Exercise:
Would you reproduce exactly the lines below from the one holding "L145, in vit_block @@" through the one holding "room1[:, 12 *", inclusive, and no others?

Recorded data:

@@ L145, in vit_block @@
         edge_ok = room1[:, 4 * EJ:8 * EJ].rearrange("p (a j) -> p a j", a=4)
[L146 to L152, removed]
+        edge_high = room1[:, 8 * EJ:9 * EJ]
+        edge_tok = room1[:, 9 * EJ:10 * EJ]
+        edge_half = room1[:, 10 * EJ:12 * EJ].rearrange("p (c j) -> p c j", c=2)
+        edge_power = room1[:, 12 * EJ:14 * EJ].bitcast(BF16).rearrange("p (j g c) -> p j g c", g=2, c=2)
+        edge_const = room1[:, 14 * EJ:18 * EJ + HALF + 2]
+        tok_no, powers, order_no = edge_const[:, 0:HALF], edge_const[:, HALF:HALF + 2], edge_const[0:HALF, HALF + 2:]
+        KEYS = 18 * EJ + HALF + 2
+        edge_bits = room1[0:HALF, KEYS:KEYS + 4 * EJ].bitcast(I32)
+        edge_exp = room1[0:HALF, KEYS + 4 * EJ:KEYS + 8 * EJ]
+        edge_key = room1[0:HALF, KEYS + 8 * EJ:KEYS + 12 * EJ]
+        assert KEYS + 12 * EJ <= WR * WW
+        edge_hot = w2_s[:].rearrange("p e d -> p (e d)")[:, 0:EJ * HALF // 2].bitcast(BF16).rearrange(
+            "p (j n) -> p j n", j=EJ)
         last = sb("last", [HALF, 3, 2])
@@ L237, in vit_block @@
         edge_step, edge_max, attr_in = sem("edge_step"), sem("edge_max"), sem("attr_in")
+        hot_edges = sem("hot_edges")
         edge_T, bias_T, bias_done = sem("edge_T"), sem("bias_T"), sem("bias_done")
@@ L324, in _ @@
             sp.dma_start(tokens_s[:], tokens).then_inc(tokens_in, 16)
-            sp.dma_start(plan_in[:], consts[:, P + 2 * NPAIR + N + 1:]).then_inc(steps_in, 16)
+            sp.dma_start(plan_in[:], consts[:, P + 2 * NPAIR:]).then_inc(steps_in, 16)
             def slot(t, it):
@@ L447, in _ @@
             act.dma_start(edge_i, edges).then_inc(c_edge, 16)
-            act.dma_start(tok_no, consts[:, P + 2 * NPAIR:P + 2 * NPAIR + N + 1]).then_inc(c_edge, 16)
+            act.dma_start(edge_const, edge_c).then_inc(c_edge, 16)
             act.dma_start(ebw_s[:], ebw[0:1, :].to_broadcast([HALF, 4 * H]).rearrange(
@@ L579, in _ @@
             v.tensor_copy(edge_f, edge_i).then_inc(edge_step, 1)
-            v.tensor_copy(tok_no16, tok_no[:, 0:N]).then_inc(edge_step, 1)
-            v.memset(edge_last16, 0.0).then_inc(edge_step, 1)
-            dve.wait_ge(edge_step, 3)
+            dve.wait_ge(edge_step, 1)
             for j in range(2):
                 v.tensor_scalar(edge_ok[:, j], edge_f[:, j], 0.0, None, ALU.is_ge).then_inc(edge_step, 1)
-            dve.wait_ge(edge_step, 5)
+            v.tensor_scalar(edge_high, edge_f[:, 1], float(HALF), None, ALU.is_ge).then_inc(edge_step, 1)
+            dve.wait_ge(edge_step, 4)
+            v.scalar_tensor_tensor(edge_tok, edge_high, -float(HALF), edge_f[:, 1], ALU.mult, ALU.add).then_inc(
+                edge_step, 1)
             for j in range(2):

* * *

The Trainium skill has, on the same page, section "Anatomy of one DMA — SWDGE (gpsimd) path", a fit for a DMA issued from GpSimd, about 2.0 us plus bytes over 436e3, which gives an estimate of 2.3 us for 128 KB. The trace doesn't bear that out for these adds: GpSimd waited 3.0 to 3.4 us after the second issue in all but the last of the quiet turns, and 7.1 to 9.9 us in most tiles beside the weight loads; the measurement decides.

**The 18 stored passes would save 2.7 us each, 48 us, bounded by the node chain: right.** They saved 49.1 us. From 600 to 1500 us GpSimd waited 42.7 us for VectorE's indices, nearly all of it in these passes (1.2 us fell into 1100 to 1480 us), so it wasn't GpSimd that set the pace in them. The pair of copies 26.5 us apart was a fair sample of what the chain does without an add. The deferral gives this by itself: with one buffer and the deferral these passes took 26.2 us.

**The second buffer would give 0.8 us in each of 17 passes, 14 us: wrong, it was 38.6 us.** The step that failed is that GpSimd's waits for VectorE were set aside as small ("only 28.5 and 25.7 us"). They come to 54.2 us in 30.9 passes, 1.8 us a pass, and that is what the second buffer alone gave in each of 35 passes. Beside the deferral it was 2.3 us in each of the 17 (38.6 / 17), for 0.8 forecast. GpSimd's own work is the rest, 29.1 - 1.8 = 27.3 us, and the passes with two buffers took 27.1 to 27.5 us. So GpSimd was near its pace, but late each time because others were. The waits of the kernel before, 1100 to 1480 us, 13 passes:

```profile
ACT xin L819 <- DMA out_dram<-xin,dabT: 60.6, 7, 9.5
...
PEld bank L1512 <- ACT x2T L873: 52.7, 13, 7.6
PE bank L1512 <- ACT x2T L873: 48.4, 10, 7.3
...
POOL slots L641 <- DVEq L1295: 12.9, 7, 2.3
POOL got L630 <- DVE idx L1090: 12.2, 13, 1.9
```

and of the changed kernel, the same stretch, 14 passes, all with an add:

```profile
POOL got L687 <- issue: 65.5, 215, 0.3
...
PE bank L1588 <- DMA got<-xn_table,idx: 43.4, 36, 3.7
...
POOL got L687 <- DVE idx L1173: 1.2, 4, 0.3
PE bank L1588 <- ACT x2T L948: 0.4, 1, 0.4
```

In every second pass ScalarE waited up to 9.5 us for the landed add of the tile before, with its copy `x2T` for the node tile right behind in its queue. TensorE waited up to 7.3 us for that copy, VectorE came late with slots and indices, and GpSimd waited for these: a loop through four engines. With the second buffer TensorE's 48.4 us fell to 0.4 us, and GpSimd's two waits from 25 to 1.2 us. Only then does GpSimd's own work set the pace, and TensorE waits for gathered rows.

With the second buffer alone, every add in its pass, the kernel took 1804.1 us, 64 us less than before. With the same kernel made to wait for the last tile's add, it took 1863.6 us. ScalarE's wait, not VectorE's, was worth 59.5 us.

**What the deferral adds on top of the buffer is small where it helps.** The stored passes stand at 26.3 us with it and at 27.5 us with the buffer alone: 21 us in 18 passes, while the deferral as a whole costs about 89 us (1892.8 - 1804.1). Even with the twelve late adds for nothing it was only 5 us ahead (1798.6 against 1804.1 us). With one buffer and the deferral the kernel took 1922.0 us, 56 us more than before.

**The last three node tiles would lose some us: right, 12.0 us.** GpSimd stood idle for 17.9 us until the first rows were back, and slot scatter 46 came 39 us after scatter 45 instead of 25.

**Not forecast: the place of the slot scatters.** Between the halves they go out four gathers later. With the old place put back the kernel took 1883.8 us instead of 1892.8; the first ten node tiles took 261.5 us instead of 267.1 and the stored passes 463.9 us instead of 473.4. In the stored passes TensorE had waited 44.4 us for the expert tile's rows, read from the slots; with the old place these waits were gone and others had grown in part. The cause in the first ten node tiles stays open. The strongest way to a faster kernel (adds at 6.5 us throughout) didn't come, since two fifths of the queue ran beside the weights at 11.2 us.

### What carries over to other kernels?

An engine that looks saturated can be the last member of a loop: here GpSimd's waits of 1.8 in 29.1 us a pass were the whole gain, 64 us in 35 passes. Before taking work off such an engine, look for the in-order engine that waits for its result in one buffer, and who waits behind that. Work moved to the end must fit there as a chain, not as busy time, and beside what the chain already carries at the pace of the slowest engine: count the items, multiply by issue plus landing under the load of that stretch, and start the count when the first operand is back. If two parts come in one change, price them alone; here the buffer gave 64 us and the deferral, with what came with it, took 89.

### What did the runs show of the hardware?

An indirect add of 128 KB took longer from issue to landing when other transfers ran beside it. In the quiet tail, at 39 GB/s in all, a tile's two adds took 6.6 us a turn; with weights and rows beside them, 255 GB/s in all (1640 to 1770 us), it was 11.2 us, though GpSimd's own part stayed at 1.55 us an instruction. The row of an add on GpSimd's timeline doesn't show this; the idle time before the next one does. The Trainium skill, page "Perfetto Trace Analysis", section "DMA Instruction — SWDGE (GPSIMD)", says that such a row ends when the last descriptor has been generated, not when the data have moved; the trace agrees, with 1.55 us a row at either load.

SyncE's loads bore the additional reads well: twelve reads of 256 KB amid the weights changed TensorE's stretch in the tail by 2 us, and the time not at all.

---

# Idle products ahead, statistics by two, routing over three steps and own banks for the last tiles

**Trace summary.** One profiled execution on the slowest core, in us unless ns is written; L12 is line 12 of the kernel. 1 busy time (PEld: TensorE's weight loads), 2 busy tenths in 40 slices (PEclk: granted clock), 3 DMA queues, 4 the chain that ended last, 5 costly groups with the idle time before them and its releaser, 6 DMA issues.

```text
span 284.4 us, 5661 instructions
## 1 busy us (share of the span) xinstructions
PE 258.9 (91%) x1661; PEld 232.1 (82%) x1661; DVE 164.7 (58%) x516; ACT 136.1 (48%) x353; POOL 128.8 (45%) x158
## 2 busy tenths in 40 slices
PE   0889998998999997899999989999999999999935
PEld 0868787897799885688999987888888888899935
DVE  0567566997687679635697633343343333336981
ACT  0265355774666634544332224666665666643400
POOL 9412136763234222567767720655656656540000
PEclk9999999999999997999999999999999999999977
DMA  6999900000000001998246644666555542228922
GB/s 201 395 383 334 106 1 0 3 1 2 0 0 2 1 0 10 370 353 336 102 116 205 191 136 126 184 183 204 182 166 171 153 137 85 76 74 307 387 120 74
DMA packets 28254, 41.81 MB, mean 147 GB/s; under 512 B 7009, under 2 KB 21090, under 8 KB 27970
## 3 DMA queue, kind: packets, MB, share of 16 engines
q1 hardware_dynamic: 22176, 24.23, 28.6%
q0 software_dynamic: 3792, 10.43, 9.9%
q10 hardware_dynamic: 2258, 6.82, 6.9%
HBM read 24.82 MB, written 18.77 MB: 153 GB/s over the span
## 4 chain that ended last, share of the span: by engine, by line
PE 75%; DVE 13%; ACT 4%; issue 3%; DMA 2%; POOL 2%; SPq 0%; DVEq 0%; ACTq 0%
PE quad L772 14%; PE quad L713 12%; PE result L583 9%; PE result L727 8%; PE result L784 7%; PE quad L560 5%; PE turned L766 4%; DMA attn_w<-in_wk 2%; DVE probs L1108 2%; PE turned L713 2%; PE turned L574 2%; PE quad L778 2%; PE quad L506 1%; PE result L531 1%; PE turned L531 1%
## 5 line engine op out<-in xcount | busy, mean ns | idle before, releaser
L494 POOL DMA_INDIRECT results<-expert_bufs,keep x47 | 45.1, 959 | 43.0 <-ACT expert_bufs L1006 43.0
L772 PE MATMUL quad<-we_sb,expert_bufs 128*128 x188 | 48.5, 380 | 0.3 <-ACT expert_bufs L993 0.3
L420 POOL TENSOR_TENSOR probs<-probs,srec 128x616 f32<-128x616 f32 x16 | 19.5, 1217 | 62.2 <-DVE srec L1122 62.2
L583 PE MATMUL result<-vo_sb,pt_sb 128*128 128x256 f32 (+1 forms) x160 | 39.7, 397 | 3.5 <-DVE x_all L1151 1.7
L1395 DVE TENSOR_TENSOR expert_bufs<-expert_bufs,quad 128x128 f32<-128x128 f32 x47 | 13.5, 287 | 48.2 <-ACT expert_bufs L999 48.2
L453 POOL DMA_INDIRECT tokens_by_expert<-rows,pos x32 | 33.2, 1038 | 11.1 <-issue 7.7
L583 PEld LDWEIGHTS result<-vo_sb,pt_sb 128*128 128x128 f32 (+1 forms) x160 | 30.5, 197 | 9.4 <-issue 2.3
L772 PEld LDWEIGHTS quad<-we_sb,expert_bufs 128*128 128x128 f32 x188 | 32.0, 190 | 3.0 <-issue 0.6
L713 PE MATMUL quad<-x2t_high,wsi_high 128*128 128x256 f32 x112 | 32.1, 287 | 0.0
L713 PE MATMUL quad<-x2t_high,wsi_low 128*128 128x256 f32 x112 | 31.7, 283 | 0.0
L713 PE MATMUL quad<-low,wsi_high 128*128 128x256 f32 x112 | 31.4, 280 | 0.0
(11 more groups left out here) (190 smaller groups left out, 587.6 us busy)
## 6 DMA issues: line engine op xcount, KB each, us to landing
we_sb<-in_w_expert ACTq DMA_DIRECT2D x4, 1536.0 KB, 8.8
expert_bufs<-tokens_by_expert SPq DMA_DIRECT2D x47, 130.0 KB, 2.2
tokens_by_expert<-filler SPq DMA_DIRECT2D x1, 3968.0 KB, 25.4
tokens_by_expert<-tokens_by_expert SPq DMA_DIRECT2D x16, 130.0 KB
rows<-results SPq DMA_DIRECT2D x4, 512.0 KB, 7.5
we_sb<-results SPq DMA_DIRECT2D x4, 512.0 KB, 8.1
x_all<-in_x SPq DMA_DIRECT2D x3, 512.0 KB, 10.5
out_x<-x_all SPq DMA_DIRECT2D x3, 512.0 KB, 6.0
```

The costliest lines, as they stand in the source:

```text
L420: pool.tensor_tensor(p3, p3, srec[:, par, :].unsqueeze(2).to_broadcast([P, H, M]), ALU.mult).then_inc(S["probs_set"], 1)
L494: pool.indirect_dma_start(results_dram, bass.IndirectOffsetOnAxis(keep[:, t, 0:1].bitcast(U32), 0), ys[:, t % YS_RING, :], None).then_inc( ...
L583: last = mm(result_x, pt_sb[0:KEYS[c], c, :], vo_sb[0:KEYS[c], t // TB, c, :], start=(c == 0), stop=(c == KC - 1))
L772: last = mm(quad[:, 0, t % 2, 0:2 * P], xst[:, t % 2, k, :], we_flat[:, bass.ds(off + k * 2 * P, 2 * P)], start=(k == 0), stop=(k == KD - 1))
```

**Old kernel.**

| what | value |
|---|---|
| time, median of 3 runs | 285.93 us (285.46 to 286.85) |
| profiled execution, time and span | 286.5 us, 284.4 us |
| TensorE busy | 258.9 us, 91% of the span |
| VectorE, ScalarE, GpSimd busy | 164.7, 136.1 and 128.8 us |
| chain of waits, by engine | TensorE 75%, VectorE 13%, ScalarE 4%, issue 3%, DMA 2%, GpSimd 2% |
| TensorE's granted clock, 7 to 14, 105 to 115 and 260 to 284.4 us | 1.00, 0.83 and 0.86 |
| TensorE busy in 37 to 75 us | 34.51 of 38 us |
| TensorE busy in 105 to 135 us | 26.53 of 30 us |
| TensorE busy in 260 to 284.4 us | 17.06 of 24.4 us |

Answer box:
@@ L145, in vit_block @@
         edge_ok = room1[:, 4 * EJ:8 * EJ].rearrange("p (a j) -> p a j", a=4)
[L146 to L152, removed]
+        edge_high = room1[:, 8 * EJ:9 * EJ]
+        edge_tok = room1[:, 9 * EJ:10 * EJ]
+        edge_half = room1[:, 10 * EJ:12 * EJ].rearrange("p (c j) -> p c j", c=2)
+        edge_power = room1[:, 12 * EJ:14 * EJ].bitcast(BF16).rearrange("p (j g c) -> p j g c", g=2, c=2)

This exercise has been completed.